Comparison#

executorlib is the lightest path to take existing Python functions and scale them across high performance computing (HPC) nodes — with per-function-call resource control and native SLURM and flux integration — without rewriting your code into a new paradigm. It extends the standard library Executor interface you already know, rather than asking you to adopt a new data, actor, or workflow model.

This page compares executorlib with the tools scientists most often weigh it against, and is honest about when each alternative is the better choice.

At a glance#

executorlib

Futures

Dask

Parsl

Ray

Drop-in Executor API

⚠️

⚠️

Per-call resource assignment

⚠️

Native HPC scheduler (SLURM/flux)

⚠️

⚠️

MPI-parallel functions

⚠️

⚠️

⚠️

Caching of results

⚠️

Setup / learning overhead

Low

Very low

Medium

Medium

Medium

✅ first-class · ⚠️ possible via an add-on or extra configuration · ❌ not supported.

Futures#

The concurrent.futures module is where most parallel Python starts: ProcessPoolExecutor and ThreadPoolExecutor run functions in parallel on a single machine. executorlib deliberately mirrors this Executor interface so the step up to HPC is minimal.

Use concurrent.futures instead when your work fits comfortably on one machine and you do not need HPC schedulers, per-call resource control, MPI, or caching.

Dask#

Dask scales NumPy/pandas-style workloads with parallel arrays, dataframes, and a delayed/futures API, and reaches HPC via dask-jobqueue. It is excellent for large out-of-core data structures, but its futures API is its own, and per-task resources and MPI rely on add-ons.

Use Dask instead when your problem is fundamentally about large arrays/dataframes or out-of-core data, rather than scheduling independent Python functions across an HPC allocation.

Parsl#

Parsl is the closest conceptual neighbor: a parallel scripting library with strong HPC support, MPI apps, and app-level caching. It uses its own decorator/app model (@python_app) and an executor-configuration layer rather than the standard library Executor interface.

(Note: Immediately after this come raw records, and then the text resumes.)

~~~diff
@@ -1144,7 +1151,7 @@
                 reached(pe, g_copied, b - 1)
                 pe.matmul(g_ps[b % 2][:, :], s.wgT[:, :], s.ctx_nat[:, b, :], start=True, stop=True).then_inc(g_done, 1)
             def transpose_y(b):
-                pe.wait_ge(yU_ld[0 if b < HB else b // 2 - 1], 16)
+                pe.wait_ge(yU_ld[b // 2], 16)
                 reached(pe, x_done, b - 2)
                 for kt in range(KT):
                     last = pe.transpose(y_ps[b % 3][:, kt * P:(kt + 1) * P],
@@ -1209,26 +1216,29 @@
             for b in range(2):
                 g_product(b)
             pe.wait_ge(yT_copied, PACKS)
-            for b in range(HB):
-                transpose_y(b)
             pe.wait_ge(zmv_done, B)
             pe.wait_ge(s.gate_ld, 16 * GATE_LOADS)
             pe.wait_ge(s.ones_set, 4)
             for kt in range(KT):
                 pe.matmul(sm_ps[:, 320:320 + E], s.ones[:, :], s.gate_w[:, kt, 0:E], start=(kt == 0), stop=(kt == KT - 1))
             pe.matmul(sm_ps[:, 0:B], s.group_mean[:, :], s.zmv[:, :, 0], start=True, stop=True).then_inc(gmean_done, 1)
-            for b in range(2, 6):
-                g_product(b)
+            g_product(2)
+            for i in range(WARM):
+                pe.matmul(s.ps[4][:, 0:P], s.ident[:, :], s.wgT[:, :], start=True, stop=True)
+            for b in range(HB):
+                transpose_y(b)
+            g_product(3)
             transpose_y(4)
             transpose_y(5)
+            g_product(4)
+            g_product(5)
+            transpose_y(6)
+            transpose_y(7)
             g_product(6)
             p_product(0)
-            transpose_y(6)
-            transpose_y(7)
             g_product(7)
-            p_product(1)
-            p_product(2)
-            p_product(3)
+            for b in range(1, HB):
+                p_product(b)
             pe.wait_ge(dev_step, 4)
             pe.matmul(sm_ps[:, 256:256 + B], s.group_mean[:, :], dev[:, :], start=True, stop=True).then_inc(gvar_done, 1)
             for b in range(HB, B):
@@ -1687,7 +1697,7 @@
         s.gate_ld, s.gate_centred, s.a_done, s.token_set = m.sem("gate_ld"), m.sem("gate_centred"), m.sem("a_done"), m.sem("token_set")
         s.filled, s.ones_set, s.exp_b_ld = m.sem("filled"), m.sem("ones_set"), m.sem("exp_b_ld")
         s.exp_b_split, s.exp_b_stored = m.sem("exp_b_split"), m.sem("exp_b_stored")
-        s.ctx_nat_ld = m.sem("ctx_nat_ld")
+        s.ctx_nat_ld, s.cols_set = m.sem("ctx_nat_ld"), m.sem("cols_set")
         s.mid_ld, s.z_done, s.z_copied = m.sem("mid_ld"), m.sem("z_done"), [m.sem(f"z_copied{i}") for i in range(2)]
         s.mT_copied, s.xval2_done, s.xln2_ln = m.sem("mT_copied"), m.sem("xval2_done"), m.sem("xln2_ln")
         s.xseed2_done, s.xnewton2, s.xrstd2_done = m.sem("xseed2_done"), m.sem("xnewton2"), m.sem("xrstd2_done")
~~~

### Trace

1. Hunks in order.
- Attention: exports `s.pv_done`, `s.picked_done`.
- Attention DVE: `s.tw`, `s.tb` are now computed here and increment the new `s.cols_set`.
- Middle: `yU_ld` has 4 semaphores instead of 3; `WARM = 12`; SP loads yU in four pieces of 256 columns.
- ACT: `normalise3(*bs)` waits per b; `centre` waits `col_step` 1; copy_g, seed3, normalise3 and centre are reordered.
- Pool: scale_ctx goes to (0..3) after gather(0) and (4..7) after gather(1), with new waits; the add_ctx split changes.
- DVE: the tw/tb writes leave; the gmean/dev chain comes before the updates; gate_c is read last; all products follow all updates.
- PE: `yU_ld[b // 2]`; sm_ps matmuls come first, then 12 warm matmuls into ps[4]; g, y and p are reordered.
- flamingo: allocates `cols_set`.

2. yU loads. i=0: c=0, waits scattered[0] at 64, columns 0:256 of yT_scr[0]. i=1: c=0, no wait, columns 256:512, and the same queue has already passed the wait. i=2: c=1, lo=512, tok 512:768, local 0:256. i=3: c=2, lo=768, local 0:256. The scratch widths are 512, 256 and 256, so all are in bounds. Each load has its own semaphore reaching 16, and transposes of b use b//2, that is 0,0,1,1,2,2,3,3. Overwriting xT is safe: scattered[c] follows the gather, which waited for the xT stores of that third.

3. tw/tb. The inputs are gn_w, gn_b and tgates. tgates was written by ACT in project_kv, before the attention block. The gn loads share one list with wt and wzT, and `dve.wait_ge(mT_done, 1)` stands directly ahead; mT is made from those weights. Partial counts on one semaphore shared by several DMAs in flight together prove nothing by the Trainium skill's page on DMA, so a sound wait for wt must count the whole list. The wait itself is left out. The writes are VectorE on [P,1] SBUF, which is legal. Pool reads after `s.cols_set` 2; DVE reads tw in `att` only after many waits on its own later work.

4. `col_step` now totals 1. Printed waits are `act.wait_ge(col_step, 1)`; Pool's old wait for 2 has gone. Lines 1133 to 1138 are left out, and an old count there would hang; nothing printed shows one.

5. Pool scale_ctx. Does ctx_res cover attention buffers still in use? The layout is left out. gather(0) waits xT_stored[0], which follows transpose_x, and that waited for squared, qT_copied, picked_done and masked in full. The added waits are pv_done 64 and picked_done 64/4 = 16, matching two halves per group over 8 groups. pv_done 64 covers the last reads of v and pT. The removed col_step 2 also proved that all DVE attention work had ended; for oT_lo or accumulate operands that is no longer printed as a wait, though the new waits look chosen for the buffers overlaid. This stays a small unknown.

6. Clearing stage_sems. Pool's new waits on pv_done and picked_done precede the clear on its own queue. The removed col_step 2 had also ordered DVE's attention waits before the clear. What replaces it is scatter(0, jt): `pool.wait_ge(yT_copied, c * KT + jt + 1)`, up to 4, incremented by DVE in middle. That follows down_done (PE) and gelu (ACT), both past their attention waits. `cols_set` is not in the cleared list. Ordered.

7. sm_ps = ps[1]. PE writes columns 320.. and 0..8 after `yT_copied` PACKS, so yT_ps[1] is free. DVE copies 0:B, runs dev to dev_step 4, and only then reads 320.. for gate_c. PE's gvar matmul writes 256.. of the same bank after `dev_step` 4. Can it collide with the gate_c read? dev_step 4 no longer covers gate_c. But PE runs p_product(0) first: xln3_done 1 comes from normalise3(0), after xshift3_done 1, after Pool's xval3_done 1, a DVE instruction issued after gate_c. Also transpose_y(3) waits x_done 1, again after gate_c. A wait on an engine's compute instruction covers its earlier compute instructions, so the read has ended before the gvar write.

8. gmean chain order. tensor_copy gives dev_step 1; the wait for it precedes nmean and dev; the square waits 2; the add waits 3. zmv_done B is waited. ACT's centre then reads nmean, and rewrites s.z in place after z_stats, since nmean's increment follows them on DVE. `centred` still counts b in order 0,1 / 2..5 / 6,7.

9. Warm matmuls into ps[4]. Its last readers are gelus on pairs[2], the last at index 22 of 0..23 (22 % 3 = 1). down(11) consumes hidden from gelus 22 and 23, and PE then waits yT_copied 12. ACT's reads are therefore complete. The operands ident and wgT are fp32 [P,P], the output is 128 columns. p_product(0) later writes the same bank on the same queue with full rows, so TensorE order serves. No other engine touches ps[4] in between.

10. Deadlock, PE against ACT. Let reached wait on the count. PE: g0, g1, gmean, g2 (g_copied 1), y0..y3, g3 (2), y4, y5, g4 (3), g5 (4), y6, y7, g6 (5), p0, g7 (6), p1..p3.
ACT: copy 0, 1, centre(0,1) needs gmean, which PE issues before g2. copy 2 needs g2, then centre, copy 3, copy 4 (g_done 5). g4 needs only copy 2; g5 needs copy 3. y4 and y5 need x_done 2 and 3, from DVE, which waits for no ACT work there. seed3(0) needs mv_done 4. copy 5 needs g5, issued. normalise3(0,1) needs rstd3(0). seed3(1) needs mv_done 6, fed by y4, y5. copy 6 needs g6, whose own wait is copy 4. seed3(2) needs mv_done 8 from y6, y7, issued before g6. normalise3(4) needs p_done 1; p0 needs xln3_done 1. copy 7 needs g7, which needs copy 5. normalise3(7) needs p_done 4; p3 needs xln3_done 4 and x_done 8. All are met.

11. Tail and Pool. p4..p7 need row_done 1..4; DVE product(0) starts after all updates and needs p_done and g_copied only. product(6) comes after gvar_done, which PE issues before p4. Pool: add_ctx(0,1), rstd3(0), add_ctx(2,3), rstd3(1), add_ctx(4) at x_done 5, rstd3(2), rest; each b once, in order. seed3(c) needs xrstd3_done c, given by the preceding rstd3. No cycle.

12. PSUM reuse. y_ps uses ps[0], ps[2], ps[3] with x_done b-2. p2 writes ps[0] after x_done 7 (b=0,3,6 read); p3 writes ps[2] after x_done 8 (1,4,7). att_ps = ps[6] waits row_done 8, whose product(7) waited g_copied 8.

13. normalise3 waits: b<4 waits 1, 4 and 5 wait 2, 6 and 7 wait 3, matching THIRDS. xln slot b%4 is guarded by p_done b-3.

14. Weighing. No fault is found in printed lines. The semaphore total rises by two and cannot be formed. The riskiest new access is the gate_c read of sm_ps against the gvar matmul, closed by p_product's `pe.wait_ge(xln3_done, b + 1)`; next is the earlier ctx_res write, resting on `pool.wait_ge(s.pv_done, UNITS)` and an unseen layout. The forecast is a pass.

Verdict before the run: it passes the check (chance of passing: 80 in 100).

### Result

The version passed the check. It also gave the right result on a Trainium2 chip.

Use Parsl instead when you are authoring a larger dataflow of apps and want its app/configuration model, or you need a provider it supports that executorlib does not.

Ray#

Ray is a distributed framework built around remote tasks and stateful actors, widely used for AI/ML and reinforcement learning. It assigns CPUs/GPUs per task, but adopting Ray means adopting its @ray.remote programming model, and HPC scheduler integration is via cluster launchers rather than native SLURM/flux.

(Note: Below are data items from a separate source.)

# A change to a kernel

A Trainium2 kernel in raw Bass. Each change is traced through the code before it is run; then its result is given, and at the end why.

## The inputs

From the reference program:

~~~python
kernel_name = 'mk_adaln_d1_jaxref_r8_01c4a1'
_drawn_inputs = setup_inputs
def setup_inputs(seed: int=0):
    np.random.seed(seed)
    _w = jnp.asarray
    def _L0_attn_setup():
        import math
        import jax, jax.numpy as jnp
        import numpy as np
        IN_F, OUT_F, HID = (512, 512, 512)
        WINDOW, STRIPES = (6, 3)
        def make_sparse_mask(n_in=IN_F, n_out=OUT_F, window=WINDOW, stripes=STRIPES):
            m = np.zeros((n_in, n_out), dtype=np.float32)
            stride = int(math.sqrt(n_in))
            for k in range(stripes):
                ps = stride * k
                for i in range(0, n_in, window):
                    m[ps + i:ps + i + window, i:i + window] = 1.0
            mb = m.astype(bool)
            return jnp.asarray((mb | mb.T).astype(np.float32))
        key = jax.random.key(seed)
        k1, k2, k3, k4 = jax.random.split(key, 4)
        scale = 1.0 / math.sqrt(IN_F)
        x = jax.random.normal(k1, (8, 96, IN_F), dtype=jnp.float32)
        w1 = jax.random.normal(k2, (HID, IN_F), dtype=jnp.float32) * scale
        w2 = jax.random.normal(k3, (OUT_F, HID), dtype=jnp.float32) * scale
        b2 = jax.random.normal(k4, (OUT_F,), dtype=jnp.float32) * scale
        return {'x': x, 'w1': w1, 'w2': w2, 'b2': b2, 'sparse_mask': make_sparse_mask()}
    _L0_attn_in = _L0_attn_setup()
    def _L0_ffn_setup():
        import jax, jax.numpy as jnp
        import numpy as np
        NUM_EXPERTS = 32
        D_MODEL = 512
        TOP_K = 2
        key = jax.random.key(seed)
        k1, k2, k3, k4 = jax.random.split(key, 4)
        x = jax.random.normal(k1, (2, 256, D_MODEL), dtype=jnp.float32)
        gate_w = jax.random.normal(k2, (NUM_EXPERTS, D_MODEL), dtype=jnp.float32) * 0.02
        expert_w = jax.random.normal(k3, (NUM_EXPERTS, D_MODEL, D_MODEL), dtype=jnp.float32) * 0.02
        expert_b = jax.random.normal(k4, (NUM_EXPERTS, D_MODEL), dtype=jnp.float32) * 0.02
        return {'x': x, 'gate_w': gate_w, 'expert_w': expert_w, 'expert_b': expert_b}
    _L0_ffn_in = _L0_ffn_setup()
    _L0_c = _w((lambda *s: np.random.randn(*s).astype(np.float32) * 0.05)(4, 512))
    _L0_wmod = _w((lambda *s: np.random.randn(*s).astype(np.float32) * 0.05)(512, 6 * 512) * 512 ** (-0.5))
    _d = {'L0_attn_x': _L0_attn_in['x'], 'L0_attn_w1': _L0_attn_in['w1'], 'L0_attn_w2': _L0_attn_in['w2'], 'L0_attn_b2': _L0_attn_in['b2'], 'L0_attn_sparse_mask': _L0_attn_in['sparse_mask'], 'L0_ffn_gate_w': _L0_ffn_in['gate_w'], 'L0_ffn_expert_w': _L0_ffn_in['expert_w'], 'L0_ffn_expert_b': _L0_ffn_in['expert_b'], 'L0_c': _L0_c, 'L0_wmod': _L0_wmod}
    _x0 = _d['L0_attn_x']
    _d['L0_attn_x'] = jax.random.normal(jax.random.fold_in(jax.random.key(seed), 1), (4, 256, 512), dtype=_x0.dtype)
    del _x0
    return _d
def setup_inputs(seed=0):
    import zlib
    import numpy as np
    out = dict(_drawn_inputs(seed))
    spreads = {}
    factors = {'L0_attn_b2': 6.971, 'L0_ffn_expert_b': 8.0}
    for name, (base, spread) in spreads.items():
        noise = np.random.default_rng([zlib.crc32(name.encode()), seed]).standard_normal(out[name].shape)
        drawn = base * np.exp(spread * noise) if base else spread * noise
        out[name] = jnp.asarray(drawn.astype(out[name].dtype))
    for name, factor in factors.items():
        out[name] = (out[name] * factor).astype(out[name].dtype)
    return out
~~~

Use Ray instead when you need long-lived stateful actors, an AI/ML ecosystem, or a distributed-object model — and you are willing to write code in Ray’s paradigm.

Choose executorlib when#

  • You already have Python functions and want to scale them across HPC nodes with minimal rewriting.

  • You want to assign cores, threads, or GPUs per function call.

  • You want native SLURM / flux integration and optional MPI parallelism inside your functions.

  • You want optional caching of intermediate results for rapid, iterative prototyping in notebooks.